South Carolina is full of rundown shacks.

June 23: South Carolina

It rained. We drove through Charleston, but it was raining too hard to see much of anything. So, we kept going into North Carolina. And it kept raining. We tried going to Hilton Head, but eventually the road disappeared underneath the waves and we could no longer progress without hitting rocks that we couldn't see. After hitting the third such rock in the space of fifteen minutes, we finally snapped. It no longer mattered where we were going. All that mattered was why: we needed to get away from the rain. If that meant driving into the ocean to escape the rain, that was fine by us. Fortunately, it made more sense to go northeast, away from the coast. Double fortunately, that was the way we needed to go anyway. By the time we had gotten to Charlotte, it pretty much stopped raining.

D'oh! A deer!

June 24: The Blue Ridge Parkway (North Carolina and Virginia)

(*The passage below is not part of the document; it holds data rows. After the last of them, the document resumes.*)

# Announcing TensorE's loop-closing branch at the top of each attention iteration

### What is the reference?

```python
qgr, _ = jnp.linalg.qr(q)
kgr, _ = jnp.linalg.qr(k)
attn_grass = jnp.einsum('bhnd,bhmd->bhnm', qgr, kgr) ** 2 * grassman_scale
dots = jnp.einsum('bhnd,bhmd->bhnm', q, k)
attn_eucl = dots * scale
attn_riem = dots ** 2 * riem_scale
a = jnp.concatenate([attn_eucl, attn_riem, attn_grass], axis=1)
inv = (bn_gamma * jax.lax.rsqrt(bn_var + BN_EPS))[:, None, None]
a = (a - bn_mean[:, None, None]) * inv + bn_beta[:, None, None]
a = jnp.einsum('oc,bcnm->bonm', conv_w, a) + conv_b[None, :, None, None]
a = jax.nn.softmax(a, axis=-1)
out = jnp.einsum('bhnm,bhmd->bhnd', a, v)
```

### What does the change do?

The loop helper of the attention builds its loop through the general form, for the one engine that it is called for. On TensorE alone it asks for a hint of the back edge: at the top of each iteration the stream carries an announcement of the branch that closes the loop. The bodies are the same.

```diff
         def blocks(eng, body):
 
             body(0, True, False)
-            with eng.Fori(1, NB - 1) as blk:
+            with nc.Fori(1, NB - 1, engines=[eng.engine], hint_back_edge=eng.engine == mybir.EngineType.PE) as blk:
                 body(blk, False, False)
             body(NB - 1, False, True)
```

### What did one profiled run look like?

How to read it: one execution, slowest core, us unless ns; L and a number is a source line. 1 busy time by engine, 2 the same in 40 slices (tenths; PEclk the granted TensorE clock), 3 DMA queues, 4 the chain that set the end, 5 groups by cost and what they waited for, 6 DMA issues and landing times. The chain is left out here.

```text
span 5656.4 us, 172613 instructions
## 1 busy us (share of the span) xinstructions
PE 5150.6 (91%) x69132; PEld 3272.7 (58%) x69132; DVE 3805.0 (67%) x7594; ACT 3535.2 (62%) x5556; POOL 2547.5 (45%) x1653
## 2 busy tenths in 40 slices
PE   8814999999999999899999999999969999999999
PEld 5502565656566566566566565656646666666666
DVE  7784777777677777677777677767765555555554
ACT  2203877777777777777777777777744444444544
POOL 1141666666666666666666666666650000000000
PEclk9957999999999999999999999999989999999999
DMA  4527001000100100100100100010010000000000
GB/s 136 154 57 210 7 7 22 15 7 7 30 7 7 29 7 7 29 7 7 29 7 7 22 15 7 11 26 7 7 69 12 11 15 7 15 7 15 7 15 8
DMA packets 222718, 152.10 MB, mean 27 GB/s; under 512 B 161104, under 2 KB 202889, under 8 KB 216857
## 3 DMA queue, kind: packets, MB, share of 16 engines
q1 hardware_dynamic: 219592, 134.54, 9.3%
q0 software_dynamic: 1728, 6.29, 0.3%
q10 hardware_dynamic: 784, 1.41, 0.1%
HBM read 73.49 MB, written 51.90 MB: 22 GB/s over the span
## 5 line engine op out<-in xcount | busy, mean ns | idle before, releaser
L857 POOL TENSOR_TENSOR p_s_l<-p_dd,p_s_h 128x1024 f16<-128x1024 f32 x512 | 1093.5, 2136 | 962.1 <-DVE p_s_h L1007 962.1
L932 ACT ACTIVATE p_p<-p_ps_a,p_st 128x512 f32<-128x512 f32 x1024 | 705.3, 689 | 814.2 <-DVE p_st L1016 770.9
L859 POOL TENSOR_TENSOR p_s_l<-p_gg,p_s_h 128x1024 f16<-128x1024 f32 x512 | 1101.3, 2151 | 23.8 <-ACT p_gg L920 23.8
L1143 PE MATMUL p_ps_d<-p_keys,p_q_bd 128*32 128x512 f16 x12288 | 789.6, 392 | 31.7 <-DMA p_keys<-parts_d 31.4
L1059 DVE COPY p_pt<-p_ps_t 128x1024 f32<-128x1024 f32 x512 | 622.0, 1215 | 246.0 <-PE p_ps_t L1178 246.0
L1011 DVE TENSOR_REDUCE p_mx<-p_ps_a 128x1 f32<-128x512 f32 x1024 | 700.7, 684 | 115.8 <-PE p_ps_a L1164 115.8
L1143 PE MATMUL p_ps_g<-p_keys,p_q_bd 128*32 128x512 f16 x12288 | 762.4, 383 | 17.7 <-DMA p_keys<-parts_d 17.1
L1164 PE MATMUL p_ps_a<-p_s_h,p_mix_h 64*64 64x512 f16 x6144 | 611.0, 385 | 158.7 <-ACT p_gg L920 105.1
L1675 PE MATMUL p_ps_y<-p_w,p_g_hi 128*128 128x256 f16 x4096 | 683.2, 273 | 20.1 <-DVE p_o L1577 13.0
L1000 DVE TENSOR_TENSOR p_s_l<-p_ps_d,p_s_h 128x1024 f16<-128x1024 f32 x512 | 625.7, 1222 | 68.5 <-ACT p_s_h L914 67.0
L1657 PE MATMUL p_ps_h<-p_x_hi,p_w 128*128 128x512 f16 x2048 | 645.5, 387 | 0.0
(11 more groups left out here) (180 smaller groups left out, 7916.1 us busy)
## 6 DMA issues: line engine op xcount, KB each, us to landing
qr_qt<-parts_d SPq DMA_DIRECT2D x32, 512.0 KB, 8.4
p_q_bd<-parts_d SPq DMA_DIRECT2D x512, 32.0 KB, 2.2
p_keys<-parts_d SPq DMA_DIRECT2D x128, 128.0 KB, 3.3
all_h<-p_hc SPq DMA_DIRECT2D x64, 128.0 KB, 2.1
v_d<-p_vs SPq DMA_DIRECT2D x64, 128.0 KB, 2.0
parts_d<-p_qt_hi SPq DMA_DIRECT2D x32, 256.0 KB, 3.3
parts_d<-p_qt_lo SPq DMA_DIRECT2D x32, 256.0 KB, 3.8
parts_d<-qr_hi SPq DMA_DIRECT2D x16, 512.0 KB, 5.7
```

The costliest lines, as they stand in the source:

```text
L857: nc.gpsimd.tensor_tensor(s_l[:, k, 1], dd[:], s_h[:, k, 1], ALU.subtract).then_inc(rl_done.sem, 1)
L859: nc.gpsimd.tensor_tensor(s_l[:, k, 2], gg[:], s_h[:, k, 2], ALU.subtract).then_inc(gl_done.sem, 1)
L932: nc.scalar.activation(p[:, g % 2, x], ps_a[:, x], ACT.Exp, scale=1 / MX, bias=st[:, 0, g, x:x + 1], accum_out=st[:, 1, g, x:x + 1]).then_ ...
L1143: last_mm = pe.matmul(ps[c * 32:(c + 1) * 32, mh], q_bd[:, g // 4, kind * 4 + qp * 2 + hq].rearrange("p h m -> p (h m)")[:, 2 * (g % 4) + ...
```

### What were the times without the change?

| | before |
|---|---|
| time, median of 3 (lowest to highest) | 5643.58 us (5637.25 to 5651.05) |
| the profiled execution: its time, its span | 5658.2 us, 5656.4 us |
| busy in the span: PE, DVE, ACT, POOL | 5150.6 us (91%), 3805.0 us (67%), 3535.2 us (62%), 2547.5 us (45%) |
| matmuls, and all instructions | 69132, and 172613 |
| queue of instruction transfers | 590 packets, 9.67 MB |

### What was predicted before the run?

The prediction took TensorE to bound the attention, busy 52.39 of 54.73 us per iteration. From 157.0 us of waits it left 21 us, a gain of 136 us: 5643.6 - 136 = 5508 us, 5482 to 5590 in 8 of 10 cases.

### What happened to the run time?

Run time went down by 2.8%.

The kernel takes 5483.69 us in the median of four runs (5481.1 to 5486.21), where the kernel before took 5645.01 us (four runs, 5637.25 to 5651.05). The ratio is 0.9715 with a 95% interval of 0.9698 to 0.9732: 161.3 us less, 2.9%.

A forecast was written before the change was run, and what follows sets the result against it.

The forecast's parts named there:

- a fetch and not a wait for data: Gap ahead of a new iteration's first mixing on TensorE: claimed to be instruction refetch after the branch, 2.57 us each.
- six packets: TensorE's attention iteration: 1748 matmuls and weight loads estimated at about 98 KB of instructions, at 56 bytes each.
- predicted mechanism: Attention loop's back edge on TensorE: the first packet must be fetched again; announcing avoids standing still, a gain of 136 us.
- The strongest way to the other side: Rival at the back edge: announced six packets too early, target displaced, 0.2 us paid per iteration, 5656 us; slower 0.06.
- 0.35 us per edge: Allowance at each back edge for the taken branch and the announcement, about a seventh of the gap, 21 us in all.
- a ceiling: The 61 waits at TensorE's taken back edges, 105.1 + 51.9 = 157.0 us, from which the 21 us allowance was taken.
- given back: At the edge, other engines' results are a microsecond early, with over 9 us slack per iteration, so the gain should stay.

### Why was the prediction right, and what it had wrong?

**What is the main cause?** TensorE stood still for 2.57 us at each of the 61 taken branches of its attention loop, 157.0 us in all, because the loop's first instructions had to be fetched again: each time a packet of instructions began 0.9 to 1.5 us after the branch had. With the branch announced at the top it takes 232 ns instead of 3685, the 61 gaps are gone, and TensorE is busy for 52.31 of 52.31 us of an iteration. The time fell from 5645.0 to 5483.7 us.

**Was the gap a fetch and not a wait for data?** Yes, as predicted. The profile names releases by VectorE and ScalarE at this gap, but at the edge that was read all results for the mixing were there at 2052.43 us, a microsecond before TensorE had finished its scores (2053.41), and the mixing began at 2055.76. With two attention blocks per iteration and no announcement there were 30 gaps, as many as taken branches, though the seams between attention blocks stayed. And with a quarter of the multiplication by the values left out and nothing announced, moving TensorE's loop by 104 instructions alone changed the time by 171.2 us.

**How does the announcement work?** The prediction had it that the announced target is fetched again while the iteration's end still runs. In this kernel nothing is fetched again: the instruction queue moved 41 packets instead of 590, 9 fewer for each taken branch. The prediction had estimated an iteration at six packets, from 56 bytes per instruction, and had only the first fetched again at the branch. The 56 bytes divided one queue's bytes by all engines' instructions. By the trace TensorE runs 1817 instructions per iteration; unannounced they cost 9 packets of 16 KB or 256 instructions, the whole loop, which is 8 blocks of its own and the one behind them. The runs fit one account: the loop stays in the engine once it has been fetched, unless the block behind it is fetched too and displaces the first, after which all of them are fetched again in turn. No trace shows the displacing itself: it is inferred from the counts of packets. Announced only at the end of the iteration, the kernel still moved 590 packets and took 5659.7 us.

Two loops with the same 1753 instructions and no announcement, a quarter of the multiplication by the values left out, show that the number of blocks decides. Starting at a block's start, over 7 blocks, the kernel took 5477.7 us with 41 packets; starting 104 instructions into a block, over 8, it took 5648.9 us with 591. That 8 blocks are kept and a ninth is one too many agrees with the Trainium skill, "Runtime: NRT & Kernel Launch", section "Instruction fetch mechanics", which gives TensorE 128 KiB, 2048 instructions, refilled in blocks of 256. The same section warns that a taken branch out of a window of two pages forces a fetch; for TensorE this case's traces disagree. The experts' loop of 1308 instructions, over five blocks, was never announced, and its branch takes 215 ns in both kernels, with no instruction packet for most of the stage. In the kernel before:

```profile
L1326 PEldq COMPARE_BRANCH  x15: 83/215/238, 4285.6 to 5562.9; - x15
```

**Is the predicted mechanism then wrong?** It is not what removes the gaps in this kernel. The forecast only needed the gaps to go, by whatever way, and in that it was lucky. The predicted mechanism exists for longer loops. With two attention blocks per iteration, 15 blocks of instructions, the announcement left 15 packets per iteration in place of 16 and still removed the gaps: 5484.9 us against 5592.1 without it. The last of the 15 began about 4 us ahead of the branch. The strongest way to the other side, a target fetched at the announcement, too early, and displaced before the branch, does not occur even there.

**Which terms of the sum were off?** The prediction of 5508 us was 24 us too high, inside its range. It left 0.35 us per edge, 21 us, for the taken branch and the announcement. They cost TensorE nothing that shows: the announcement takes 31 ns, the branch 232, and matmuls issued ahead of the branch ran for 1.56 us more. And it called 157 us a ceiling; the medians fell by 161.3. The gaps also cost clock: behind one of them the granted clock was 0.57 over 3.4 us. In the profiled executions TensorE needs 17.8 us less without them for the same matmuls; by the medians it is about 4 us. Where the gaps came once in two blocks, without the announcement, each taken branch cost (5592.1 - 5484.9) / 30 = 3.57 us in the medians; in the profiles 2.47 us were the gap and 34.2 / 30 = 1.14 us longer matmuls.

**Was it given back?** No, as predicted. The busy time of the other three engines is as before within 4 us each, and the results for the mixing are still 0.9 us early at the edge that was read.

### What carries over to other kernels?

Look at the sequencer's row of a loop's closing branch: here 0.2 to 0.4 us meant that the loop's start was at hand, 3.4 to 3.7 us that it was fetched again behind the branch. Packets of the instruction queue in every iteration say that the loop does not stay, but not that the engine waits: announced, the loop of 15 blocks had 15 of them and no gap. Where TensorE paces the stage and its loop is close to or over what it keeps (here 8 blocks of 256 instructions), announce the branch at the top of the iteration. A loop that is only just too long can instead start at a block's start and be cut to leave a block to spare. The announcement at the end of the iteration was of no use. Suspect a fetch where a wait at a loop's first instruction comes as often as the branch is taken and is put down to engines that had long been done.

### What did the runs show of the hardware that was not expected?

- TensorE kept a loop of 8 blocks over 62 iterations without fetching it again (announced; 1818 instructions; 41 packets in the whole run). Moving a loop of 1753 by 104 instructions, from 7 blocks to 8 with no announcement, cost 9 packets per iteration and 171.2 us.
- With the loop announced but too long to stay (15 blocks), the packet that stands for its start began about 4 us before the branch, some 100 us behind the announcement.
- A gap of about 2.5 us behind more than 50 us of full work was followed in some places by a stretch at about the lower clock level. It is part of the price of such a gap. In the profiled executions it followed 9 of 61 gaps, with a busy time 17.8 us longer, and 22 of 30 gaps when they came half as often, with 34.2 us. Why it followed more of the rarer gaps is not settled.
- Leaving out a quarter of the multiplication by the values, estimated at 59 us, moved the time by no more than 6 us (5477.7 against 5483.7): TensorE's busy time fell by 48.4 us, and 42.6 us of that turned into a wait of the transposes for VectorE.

It wasn't actually raining when we got up, but it looked like the clouds were trying hard to catch up. So, we took off like bats out of hell for the north, after eating some misguided North Carolina BBQ (North Carolinians believe in vinegar-based sauces. It was tasty, but they're not fooling anyone by calling it barbecue). We played tag with the rain clouds all day, driving north on the Blue Ridge Parkway. Eventually we pulled away from the rain for good, at least for a while. The Blue Ridge Parkway is very scenic, and we highly recommend it. There were also a large number of bikers and muscle cars out on the road, so the Shark had some good company. We would have finished the day by camping at the Roanoke campground, except that the campground was filled up with city people from Roanoke who came up to hear a bluegrass concert. Not to camp, mind you, to hear a concert. Isn't the reason people go camping to get away from city people? Therefore, why in God's name would you hold a concert series in a campground? Frustrated, we returned to the city for a hotel.